Relationships of 79 cats (27 nuclear families) provided by the breeder and confirmed with genetic testing of short tandem repeats when possible. Arrow indicates the proband. Circles indicate females, squares indicate males, and diamonds indicate unknown sex. Filled symbols represent cats with small rounded ears, which were suspected to have forebrain commissural malformation concurrent with ventriculomegaly and interhemispheric cysts. Half-filled represent obligate carriers. Symbols with question marks represent cats with unknown phenotype.
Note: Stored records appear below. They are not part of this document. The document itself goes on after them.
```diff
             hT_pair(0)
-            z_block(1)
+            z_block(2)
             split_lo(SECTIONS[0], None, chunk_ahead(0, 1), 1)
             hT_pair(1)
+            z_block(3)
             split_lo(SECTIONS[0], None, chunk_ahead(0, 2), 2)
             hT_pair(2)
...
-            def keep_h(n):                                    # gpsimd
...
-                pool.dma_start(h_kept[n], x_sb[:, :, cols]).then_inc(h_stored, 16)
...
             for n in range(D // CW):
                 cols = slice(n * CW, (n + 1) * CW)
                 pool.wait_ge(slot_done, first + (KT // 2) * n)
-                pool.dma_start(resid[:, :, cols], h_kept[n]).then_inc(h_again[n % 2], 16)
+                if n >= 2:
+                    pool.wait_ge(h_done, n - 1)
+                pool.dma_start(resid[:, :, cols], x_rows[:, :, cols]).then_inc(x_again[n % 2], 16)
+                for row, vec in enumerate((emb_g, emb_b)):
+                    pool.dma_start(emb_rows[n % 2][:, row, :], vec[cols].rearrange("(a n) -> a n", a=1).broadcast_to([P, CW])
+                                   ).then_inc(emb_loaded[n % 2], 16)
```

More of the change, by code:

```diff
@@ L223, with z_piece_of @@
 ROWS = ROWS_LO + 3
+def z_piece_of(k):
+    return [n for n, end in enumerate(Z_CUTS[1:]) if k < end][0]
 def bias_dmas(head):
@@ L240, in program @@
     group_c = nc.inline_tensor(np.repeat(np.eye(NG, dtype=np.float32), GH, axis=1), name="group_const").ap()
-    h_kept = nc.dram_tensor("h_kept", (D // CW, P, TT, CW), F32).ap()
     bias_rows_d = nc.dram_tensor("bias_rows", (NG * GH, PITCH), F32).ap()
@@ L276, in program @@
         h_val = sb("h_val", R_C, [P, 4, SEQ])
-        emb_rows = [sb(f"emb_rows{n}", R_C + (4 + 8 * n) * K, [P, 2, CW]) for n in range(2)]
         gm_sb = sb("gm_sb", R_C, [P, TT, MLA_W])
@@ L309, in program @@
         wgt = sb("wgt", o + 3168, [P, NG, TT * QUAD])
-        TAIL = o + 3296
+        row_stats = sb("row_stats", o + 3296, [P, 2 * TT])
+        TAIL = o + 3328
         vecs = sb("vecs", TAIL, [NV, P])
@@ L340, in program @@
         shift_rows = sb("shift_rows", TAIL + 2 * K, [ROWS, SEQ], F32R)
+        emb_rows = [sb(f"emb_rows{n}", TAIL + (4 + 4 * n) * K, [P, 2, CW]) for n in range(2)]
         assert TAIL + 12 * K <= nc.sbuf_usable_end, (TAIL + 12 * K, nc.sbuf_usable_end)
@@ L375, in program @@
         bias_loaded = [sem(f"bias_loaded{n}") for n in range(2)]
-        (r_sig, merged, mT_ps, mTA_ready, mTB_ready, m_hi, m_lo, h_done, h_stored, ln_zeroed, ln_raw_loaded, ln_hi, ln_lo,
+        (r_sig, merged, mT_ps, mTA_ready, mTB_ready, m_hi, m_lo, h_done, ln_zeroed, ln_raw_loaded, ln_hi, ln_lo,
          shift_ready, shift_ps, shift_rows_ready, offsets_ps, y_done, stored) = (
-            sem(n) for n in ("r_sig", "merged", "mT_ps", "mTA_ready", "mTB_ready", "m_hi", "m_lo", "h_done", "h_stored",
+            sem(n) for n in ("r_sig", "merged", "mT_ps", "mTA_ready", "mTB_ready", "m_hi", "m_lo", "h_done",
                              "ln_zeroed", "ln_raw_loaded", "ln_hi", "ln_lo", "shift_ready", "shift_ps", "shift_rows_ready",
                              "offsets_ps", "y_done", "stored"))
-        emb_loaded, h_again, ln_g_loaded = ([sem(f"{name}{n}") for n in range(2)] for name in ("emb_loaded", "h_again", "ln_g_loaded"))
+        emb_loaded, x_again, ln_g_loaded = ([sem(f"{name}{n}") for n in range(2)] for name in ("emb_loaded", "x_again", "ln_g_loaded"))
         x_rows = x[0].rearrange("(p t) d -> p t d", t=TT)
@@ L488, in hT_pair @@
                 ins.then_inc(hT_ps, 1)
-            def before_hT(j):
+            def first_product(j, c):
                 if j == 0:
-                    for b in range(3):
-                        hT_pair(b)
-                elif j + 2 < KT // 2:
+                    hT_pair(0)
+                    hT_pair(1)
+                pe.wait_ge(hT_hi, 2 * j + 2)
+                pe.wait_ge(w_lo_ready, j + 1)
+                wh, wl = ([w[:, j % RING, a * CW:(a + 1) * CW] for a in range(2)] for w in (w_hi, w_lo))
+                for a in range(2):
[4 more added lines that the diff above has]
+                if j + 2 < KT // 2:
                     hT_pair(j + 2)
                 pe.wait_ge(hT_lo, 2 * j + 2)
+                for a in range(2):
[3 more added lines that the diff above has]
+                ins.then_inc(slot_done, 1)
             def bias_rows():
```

A symbol with no fill indicates the cat is known to be completely unrelated and not expected to be a carrier. The cats genotyped on the DNA array and used for genome-wide association studies and homozygosity mapping are indicated by a “T” on the upper left of the symbol (The nine cats removed by quality control are not indicated). A black filled circle at the left bottom of symbol are individuals that were whole genome sequenced. Cats with a bar above the symbol were confirmed by magnetic resonance imaging. Cats with an open circle to the upper right had histology performed at necropsy. The cats’ ID/name is indicated below the symbol. Size in basepairs of the genotypes for the 7 bp GDF7 indel are indicated below each cat available.
3.2. Association Studies
Sib-TDT was conducted on the pedigree formed by the 20 cases and 23 controls. After permutation testing, no SNPs were significant; however, 9 SNPs with the highest, the second-highest, or the third-highest association were localized to cat chromosome A3:123,055,238 – 128,667,138 on the Felis_catus_9.0, extending approximately 5.6 Mb (Table 1). The result of the sib-TDT analysis was presented as a Manhattan plot (Figure 2a). In the initial case-control association analysis, 65 SNPs had genome-wide significance and were located cat chromosome A3: 116,714,934– 129,668,450, extending ∼13.0 Mb and C1: 105,429,018 – 115,412,315, extending ∼10.0 Mb (Table 1). However, the genomic inflation factor was 1.89; thus, the MDS plot (Figure S2) was used to reselect cases and controls for the analysis. A second case-control association analysis was performed with 14 cases and 9 controls, and the genomic inflation factor was reduced to 1. Seventeen SNPs showed genome-wide significance and were located cat chromosome A3: 119,105,247 – 129,372,537, encompassing ∼10.3 Mb (Figure 2b, Table 1). This chromosome A3 region encompassed the entire region suggested by the sib-TDT and was within the initial case-control association analysis.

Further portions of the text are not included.